The two kinds of feudal state are “the inherited state, usually with a monarch at its head, such as the UK; and the state that claims ownership of all land and is feudal in its conception and often totalitarian, such as China. But the core surviving feudal structure in the modern world is inherited, transnational and covers many countries. It has no formal name. It is, in fact, the British crown and its wearer, Elizabeth II. Her legal title runs thus: ‘by the Grace of God, of the United Kingdom of Great Britain and Northern Ireland and of Her other Realms and Territories Queen, Head of the Commonwealth, Defender of the Faith’. [Emphasis added]

This constitutional statement includes some vast territories where the Queen is quite separately the sovereign head of state and legal owner. First among these is Australia, which, if its Antarctic territories are included, is the second-largest country on earth. And the Queen, in effect, owns it. She also owns the third-largest country, Canada. [Emphasis added]

When the Queen’s territories are added together, the Russian Federation ceases to be the largest single political entity on earth. Like the Queen’s realms, the Russian Federation is dramatically underpopulated and immensely rich in mineral wealth of all kinds.” (‘Preview: who owns the world?’New Statesman, 10 March 2011).
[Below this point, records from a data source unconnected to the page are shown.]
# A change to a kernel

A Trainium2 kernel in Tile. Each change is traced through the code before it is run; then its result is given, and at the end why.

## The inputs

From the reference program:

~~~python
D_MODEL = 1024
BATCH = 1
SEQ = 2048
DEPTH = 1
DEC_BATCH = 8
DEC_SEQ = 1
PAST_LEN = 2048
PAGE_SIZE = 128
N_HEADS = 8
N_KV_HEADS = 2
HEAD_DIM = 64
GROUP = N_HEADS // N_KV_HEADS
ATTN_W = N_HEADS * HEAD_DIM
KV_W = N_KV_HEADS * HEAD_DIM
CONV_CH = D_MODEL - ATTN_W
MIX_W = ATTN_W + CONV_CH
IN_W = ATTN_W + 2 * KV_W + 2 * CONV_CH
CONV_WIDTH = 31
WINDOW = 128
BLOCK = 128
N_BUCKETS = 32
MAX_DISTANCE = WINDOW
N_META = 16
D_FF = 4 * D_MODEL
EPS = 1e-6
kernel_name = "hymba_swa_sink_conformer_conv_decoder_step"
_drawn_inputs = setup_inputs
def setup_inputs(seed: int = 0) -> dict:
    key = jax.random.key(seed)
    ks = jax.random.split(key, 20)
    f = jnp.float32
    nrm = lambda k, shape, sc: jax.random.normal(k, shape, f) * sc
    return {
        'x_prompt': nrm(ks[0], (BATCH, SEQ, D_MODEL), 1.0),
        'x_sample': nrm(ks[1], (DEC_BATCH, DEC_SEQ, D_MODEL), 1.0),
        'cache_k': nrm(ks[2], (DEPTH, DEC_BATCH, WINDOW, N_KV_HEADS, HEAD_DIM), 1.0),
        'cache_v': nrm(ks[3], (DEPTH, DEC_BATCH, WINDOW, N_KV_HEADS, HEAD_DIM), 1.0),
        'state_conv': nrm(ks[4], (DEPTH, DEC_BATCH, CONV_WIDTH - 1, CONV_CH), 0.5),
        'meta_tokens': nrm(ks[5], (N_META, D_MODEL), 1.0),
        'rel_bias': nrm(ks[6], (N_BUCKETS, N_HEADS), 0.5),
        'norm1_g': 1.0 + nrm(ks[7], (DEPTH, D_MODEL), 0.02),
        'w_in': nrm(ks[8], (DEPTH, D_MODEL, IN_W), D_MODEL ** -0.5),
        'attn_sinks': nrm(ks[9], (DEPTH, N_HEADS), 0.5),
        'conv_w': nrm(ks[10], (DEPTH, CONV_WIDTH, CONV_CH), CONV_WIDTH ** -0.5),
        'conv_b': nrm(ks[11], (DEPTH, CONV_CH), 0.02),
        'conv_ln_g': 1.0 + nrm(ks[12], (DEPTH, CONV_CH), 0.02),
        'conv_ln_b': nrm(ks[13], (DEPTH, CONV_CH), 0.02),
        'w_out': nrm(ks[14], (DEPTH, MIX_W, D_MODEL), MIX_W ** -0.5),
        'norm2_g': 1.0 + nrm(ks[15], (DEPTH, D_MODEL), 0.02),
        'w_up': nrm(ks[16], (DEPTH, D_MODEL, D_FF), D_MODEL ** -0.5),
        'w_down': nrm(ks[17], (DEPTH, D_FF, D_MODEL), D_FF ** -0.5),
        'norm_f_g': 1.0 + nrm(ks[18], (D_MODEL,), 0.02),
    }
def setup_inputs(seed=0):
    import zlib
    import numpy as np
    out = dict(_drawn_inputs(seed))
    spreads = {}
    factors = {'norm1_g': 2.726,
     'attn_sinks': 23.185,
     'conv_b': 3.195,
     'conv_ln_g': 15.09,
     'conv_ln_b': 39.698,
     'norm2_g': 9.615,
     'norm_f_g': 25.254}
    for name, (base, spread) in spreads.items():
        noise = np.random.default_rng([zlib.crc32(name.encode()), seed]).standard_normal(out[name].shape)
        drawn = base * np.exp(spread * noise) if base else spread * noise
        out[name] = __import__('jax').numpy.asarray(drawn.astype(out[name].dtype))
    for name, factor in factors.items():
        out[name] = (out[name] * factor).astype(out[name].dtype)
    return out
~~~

The world’s total land mass consists of 36.8 billion acres of inhabitable land. An incredible 21 per cent of this land is owned by a short list of landowners.

Out of the world’s biggest landowners, Queen Elizabeth II comes first with 6.6 billion acres of land worldwide including Great Britain, Northern Ireland, Canada, Australia and a few other spots here and there. Also, the all-important Falkland Islands.

With her 6.6 billion acres, Elizabeth II is far and away the world’s largest landowner, with the closest runner-up (King Abdullah) holding control over a mere 547 million, or about 12 per cent of the lands owned by Her Majesty, The Queen. (‘The World’s 15 Biggest Landowners, Business Insider, 19 March 2011).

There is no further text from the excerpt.